The immediate problem Neutron is built to solve is not reactor control but paperwork throughput. Nuclear operations are surrounded by a dense perimeter of NRC-mandated procedures, corrective-action records, work orders, training materials, and configuration documentation; in practice, much of the plant’s “work” is proving to regulators and internal auditors that work was done. When a tool promises to turn a document hunt from hours into minutes, it changes the bottleneck in the organization: less time spent searching means more time spent acting, but also more reliance on whatever the system chooses to surface.
That shift matters because generative AI does not behave like a deterministic index. A traditional search system returns a list of documents; a model can return an answer that sounds like a document, and the user may treat it as one. In a safety-critical setting, the difference is not philosophical—it is about traceability. If a maintenance decision is later challenged, the audit trail needs stable references: which revision of which procedure, which engineering basis document, which approved exception. A probabilistic assistant that summarizes and paraphrases can speed up human work while simultaneously making it harder to prove, after the fact, what the operator actually relied on.

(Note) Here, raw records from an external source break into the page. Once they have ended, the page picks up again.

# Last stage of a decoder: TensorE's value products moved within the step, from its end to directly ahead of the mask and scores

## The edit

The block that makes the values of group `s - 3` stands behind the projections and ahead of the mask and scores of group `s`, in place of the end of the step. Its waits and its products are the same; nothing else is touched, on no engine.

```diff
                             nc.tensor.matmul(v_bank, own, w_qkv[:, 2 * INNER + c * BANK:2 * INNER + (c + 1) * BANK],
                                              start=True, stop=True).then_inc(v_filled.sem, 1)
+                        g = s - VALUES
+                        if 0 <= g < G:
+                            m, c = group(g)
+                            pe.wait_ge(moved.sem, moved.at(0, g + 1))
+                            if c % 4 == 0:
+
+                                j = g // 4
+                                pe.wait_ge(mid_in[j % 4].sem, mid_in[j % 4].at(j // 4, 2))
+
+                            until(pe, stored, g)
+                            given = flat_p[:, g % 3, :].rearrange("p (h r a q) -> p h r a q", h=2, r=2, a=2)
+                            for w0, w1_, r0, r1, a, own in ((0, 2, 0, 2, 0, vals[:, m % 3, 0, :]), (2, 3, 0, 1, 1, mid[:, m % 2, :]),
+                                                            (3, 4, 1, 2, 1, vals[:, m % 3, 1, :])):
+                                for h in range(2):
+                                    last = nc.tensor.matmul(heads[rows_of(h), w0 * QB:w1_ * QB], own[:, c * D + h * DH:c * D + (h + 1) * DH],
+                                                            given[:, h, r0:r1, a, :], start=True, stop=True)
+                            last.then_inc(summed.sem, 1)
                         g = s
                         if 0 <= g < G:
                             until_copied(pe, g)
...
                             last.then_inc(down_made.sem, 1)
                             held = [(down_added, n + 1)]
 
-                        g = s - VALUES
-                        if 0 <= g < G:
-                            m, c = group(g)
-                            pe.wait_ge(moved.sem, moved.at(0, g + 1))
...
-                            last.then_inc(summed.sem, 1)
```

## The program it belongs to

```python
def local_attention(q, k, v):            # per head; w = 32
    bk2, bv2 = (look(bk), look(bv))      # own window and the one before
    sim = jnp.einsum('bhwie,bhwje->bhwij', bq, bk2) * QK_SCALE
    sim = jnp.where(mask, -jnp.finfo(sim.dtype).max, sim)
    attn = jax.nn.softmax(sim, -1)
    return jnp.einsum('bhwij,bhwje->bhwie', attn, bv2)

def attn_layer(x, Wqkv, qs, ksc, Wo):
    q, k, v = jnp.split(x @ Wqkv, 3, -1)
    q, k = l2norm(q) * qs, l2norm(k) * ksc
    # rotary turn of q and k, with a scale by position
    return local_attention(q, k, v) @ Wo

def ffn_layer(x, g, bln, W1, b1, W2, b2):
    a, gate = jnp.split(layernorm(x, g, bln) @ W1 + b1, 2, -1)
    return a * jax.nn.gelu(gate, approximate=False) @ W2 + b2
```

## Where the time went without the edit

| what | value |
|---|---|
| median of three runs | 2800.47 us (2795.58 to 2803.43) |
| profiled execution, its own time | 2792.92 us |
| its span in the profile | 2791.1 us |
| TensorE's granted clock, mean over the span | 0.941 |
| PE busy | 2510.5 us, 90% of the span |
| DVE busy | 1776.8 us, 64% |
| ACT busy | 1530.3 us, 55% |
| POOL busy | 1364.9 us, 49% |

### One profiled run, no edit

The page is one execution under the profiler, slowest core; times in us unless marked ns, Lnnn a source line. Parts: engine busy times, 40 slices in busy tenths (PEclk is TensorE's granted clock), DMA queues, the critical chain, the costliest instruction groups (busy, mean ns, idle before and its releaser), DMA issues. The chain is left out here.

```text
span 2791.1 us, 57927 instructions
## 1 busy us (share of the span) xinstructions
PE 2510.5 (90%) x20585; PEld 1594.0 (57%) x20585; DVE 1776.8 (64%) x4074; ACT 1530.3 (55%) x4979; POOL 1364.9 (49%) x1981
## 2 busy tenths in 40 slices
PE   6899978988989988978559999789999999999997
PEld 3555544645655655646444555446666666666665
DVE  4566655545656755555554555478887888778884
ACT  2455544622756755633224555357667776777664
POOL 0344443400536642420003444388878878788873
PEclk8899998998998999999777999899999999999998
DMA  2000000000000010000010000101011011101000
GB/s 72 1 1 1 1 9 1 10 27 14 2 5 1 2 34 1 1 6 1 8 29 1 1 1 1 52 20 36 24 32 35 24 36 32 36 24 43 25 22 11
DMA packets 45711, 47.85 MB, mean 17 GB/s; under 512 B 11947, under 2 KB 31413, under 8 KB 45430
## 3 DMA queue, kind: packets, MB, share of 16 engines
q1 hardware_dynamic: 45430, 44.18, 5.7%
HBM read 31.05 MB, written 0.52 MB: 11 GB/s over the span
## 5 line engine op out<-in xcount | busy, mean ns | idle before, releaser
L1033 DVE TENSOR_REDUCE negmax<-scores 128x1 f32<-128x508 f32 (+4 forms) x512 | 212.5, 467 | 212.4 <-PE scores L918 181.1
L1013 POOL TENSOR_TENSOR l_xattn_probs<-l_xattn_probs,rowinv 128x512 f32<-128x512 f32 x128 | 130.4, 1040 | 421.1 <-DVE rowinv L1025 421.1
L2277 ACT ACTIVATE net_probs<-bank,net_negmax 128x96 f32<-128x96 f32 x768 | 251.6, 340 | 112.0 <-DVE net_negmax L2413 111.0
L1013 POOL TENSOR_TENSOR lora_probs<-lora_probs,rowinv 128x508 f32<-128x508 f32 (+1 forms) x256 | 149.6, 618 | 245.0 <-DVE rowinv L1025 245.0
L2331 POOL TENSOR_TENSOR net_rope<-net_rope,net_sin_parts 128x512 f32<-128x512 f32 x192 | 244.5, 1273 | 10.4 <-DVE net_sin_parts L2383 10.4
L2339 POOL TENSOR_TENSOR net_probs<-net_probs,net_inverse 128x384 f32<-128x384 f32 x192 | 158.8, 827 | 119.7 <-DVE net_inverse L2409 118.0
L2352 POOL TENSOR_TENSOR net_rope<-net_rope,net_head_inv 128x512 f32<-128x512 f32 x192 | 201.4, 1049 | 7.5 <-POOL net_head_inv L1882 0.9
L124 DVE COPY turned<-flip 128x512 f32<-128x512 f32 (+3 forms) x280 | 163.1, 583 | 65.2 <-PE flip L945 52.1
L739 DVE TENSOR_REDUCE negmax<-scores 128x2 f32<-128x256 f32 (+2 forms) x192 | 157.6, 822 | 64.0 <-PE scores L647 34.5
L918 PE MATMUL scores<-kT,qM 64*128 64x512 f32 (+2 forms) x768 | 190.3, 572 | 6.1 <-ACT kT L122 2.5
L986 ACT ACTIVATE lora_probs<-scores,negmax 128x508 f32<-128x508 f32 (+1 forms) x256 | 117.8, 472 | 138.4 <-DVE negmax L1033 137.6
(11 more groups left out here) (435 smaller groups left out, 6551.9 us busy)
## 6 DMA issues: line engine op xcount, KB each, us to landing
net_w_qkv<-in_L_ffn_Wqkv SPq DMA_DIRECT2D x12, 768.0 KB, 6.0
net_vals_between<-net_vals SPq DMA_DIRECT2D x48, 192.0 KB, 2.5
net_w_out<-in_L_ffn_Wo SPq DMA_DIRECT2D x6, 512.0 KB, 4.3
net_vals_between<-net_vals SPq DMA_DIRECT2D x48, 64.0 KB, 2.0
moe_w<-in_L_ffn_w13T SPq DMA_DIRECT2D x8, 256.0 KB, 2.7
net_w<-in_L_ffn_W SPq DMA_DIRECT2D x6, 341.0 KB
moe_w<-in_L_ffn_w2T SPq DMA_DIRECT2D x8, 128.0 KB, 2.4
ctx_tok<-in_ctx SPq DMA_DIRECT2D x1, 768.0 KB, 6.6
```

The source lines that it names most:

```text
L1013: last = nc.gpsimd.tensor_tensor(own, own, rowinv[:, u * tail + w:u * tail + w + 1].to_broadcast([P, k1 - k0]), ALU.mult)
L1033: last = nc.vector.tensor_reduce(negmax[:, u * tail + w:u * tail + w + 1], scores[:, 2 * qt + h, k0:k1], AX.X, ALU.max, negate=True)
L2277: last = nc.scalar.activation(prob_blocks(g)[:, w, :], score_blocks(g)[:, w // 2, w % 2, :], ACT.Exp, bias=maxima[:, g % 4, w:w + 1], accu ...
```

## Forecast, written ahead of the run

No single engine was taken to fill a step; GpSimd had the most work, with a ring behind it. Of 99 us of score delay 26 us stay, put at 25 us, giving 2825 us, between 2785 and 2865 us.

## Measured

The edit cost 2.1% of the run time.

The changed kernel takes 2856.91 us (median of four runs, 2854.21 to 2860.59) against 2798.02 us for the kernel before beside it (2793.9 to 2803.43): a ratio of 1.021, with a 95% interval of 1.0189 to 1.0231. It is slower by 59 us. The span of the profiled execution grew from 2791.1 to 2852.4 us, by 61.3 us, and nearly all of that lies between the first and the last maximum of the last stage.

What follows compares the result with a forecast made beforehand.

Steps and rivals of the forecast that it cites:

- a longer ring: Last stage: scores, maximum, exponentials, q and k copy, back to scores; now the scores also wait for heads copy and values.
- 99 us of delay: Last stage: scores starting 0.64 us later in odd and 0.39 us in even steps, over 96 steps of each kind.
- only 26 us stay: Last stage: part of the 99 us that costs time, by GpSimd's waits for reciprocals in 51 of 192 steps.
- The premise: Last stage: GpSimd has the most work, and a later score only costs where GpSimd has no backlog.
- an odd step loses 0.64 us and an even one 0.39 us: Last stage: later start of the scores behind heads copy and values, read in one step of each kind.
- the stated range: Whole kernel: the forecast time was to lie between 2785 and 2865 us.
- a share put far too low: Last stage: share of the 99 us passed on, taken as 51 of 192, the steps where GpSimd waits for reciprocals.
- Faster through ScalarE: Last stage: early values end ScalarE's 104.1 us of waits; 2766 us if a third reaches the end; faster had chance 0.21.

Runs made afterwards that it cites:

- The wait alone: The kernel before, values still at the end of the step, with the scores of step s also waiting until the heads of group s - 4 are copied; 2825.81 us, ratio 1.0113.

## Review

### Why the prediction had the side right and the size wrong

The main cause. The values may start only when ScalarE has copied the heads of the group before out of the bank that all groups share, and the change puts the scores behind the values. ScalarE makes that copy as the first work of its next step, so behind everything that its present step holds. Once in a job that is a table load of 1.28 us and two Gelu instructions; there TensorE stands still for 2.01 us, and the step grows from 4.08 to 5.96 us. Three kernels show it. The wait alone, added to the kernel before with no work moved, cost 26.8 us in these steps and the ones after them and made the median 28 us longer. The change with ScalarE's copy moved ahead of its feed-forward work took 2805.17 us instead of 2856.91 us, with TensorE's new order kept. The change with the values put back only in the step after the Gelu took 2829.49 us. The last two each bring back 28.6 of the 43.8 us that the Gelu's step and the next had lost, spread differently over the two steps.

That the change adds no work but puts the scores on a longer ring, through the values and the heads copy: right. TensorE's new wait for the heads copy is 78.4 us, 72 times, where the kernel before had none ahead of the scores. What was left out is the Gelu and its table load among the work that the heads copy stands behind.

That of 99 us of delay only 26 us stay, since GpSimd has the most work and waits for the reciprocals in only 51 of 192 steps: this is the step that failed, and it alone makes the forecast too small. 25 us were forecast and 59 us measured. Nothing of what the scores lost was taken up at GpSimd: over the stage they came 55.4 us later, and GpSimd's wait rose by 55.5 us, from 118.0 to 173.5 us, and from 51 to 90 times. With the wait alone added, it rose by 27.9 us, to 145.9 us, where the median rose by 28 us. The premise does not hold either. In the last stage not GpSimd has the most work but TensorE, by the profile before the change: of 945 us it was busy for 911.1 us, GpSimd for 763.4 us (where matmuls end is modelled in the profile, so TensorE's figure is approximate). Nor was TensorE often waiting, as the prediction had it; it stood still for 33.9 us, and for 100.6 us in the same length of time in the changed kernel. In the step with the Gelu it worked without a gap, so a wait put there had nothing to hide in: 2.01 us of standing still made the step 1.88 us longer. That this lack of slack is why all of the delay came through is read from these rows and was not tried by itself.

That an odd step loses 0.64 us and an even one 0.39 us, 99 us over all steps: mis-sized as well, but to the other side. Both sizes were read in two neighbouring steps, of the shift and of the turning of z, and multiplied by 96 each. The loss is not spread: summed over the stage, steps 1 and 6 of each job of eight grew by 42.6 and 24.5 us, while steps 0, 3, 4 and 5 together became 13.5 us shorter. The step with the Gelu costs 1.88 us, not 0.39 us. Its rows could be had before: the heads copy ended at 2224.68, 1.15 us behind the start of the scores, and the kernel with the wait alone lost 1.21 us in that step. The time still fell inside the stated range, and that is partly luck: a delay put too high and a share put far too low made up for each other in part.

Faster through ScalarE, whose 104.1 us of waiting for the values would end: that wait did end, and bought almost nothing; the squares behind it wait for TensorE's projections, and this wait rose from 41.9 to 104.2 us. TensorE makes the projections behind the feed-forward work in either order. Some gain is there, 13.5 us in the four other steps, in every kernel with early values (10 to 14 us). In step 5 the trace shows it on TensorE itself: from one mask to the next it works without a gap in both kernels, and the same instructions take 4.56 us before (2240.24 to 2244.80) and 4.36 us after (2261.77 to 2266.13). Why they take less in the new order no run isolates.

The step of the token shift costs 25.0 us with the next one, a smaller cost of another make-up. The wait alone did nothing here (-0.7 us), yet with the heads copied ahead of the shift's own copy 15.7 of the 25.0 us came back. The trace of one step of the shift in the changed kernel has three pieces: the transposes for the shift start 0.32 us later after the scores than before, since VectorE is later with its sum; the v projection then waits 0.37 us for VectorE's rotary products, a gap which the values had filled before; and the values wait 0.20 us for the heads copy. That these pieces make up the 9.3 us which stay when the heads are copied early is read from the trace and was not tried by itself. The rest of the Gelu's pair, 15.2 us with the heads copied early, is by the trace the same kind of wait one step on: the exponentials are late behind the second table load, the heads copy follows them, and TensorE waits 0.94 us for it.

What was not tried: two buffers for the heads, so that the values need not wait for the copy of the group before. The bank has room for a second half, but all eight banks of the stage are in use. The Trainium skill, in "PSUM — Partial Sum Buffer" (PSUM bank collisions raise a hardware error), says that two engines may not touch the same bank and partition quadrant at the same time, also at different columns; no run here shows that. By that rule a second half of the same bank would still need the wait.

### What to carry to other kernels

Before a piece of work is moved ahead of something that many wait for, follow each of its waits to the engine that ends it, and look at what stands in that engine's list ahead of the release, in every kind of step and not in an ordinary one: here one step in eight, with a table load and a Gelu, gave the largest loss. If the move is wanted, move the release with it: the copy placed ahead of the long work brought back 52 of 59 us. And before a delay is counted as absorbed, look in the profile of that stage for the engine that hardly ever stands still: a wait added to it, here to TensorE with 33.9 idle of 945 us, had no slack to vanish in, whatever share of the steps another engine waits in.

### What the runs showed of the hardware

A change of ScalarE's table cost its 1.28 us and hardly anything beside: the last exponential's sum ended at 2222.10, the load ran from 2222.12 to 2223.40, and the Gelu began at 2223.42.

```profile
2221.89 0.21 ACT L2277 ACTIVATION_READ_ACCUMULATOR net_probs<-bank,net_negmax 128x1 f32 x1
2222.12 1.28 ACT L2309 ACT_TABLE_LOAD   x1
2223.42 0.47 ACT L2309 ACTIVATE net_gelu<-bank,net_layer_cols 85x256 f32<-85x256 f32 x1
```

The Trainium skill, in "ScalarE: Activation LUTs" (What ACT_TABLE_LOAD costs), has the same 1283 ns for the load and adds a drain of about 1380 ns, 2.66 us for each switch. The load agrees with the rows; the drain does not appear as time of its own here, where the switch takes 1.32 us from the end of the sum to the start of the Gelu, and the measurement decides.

It also changes incentives around compliance. If the internal “cost” of producing regulator-ready narratives falls, organizations can expand the volume of compliance activity without adding headcount. That can be good—better documentation hygiene, faster responses to safety questions—but it can also inflate the surface area of paper controls that look complete while remaining thinly tested in the real plant. Generative systems are especially attractive in environments where the output is text and the success metric is “did we answer the auditor’s question,” not “did the machine run.”
Diablo Canyon is scheduled to remain in operation beyond its originally planned retirement, which means its documentation base is both unusually large and unusually long-lived. Neutron’s value proposition is that it makes that accumulated institutional memory searchable at the speed of a chat window.
At Diablo Canyon, the first high-profile use of generative AI is not to run the reactor but to find the page number that explains how it is run.